And you just learn how to control that.
One experiment at Stanford, you move your two arms around with these controllers and
the turn of your wrist is what controls the third arm. And people get pretty good at this after a couple of minutes.
Can you give some other examples? What are some of the more far out or interesting examples of
what we could potentially have? Well, I think at some point we're going to be controlling
totally separate bodies. And again, the brain has no trouble with this. And in fact, this is actually how the brain determines its sense of the self by determining
what it can control. So for example, you look at your mirror image and you move your arm and you
move your neck around and stuff like that.

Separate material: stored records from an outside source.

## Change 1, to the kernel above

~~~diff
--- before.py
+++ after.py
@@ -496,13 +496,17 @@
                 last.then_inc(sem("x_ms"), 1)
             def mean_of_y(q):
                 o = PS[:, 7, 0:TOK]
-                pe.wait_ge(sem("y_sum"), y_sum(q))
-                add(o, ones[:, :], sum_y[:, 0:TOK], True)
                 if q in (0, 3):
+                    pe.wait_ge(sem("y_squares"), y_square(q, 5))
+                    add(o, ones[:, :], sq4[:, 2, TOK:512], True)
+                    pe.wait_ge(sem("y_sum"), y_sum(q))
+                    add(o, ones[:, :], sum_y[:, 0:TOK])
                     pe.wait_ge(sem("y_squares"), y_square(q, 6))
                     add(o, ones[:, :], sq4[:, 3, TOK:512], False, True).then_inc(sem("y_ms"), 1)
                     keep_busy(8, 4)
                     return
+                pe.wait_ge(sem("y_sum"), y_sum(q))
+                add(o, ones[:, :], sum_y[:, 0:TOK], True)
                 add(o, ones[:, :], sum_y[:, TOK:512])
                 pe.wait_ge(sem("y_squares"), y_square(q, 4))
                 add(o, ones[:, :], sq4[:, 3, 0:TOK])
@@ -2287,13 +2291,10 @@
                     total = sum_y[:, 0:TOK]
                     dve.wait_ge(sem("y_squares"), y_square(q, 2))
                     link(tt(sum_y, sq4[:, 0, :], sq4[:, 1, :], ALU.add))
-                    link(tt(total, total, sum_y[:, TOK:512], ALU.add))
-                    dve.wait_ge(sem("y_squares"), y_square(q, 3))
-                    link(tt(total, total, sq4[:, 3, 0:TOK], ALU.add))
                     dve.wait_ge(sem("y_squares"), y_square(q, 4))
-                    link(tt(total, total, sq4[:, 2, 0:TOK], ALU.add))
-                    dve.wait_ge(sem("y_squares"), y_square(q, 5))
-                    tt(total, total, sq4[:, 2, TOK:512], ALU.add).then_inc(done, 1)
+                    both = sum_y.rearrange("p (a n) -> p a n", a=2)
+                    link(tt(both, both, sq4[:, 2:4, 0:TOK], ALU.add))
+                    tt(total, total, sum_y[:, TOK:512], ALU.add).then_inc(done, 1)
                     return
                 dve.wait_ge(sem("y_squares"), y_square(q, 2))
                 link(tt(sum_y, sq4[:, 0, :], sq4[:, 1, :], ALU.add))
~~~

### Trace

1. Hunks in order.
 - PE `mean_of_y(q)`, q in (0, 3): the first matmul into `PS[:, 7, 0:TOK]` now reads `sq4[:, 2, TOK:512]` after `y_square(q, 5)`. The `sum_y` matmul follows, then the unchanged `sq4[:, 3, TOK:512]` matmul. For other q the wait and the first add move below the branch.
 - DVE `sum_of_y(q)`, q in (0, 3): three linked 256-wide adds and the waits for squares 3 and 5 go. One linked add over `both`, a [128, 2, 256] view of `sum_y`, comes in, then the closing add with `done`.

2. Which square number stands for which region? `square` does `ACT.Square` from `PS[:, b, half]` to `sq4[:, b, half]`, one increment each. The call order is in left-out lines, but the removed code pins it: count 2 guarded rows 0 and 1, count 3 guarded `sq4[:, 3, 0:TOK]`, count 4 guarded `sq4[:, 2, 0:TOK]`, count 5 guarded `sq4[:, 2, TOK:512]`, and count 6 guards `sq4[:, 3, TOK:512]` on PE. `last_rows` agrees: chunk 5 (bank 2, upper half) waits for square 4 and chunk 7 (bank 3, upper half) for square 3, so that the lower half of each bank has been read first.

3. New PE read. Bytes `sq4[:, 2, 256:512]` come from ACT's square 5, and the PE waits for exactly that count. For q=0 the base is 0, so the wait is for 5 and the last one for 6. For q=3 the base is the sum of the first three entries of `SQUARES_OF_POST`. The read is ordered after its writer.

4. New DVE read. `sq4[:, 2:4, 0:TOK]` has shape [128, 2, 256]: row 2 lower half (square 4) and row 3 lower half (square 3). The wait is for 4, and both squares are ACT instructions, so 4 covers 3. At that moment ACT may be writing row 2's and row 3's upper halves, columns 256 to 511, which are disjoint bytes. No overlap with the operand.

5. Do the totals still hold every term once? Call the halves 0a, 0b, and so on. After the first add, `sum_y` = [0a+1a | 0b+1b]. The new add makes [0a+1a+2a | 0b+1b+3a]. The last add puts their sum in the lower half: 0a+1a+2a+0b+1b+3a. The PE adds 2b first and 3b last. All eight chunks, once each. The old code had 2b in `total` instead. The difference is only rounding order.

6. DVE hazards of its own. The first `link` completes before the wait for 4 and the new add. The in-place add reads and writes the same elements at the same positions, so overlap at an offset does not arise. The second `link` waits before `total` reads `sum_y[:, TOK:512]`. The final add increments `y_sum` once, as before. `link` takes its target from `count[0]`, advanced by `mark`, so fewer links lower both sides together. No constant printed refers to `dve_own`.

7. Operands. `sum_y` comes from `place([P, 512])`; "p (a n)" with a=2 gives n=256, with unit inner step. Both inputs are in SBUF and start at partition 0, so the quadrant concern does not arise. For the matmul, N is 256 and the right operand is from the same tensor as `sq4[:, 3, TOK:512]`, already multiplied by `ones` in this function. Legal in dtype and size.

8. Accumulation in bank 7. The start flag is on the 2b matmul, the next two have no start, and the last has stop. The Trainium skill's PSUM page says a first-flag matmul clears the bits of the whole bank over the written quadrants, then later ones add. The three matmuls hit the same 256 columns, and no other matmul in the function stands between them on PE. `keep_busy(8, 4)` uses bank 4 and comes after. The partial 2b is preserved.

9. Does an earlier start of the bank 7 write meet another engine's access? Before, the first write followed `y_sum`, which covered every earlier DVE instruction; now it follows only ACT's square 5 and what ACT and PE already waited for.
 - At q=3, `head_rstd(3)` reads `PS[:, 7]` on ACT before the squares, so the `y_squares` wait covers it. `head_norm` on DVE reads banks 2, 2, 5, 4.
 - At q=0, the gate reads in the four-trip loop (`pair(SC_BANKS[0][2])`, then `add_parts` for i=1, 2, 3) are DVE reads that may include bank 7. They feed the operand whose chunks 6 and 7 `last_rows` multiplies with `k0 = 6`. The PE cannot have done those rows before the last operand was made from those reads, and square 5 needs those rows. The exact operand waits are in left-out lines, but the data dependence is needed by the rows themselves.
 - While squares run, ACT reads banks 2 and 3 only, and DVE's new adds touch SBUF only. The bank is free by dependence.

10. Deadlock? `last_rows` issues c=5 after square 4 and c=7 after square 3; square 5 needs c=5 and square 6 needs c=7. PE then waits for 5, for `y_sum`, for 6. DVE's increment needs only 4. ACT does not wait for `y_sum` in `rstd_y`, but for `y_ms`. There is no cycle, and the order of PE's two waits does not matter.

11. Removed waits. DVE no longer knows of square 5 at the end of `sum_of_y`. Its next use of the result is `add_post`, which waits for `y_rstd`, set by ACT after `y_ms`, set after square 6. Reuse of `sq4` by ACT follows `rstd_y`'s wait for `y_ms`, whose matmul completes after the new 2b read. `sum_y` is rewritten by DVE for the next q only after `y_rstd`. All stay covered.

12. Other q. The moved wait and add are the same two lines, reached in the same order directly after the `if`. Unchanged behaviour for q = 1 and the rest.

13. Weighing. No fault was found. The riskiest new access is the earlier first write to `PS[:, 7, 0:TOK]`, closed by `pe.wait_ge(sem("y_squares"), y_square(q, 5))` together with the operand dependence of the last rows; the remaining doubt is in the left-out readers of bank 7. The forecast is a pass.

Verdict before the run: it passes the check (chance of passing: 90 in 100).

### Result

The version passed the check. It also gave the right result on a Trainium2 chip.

And your brain says, oh, that's me. That's part of
this self. Why? Because I'm able to control it. Or, you know, you get in a car and you're the one controlling it. And so if you ever hit the right front wheel on something,
you feel like, oh, that was me. You feel like you hit it because the car has become an extension
of your body. And so I think eventually we will, with brain machine interfaces, control,
let's say a robot that's separate from you, but your brain will have no trouble saying, oh, yeah, this is part of me.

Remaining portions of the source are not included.